PROBLEM DESCRIPTION: Every line with the string "normal" should be copied from the data.

(Dataset entries)
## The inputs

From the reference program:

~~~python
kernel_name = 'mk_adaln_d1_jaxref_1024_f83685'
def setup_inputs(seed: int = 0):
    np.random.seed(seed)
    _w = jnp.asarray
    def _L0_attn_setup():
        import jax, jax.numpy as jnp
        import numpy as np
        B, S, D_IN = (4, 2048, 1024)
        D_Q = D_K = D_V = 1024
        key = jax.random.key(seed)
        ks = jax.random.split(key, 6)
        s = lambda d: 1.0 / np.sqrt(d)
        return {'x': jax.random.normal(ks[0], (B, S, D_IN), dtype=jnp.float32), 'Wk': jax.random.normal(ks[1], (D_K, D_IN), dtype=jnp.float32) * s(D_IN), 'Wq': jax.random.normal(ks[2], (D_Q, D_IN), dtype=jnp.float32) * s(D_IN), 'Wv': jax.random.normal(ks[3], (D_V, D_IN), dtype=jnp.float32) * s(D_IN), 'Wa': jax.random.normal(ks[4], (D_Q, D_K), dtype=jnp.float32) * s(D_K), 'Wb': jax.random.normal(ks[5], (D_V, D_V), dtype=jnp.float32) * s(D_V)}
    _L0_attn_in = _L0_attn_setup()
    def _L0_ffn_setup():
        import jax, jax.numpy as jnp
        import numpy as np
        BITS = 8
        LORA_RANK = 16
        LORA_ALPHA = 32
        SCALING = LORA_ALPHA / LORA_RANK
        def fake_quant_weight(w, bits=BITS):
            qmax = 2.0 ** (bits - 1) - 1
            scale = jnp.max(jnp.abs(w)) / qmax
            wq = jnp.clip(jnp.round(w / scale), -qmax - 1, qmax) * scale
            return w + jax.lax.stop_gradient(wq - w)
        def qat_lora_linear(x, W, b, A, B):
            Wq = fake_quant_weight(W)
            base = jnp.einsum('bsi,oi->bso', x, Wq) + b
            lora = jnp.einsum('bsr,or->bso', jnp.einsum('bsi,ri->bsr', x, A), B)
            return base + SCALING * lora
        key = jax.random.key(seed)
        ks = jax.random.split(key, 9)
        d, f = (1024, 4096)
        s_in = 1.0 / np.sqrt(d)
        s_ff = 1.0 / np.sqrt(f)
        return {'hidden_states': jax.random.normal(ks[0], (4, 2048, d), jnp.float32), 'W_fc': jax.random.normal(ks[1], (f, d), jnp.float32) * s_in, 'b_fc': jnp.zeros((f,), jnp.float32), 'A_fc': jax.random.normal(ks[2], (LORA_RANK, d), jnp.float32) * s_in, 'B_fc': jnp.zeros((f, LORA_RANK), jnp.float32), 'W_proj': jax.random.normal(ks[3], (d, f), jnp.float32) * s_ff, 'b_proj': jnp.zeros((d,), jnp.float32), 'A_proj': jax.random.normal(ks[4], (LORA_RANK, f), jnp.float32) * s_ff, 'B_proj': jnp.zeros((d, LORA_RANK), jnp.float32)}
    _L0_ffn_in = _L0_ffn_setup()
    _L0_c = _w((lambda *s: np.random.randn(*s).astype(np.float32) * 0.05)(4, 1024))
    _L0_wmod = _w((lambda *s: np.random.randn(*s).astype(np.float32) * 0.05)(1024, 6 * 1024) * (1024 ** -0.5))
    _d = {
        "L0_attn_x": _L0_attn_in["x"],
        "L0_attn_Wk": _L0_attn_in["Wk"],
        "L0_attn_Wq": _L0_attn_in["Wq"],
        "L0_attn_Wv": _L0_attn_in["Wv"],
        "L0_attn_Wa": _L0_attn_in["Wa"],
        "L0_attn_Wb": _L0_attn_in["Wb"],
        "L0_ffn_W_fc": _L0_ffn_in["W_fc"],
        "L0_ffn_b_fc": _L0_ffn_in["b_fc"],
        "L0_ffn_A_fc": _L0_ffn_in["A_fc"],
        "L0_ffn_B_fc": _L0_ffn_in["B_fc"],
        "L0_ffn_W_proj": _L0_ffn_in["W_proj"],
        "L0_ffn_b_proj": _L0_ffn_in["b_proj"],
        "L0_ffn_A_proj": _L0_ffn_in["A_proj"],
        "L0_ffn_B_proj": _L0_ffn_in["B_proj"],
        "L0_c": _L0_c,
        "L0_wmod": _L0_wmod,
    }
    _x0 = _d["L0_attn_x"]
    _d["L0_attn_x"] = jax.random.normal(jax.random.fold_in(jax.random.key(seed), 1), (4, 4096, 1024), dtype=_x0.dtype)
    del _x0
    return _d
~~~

RESULT:
        return {'x': jax.random.normal(ks[0], (B, S, D_IN), dtype=jnp.float32), 'Wk': jax.random.normal(ks[1], (D_K, D_IN), dtype=jnp.float32) * s(D_IN), 'Wq': jax.random.normal(ks[2], (D_Q, D_IN), dtype=jnp.float32) * s(D_IN), 'Wv': jax.random.normal(ks[3], (D_V, D_IN), dtype=jnp.float32) * s(D_IN), 'Wa': jax.random.normal(ks[4], (D_Q, D_K), dtype=jnp.float32) * s(D_K), 'Wb': jax.random.normal(ks[5], (D_V, D_V), dtype=jnp.float32) * s(D_V)}
        return {'hidden_states': jax.random.normal(ks[0], (4, 2048, d), jnp.float32), 'W_fc': jax.random.normal(ks[1], (f, d), jnp.float32) * s_in, 'b_fc': jnp.zeros((f,), jnp.float32), 'A_fc': jax.random.normal(ks[2], (LORA_RANK, d), jnp.float32) * s_in, 'B_fc': jnp.zeros((f, LORA_RANK), jnp.float32), 'W_proj': jax.random.normal(ks[3], (d, f), jnp.float32) * s_ff, 'b_proj': jnp.zeros((d,), jnp.float32), 'A_proj': jax.random.normal(ks[4], (LORA_RANK, f), jnp.float32) * s_ff, 'B_proj': jnp.zeros((d, LORA_RANK), jnp.float32)}
    _d["L0_attn_x"] = jax.random.normal(jax.random.fold_in(jax.random.key(seed), 1), (4, 4096, 1024), dtype=_x0.dtype)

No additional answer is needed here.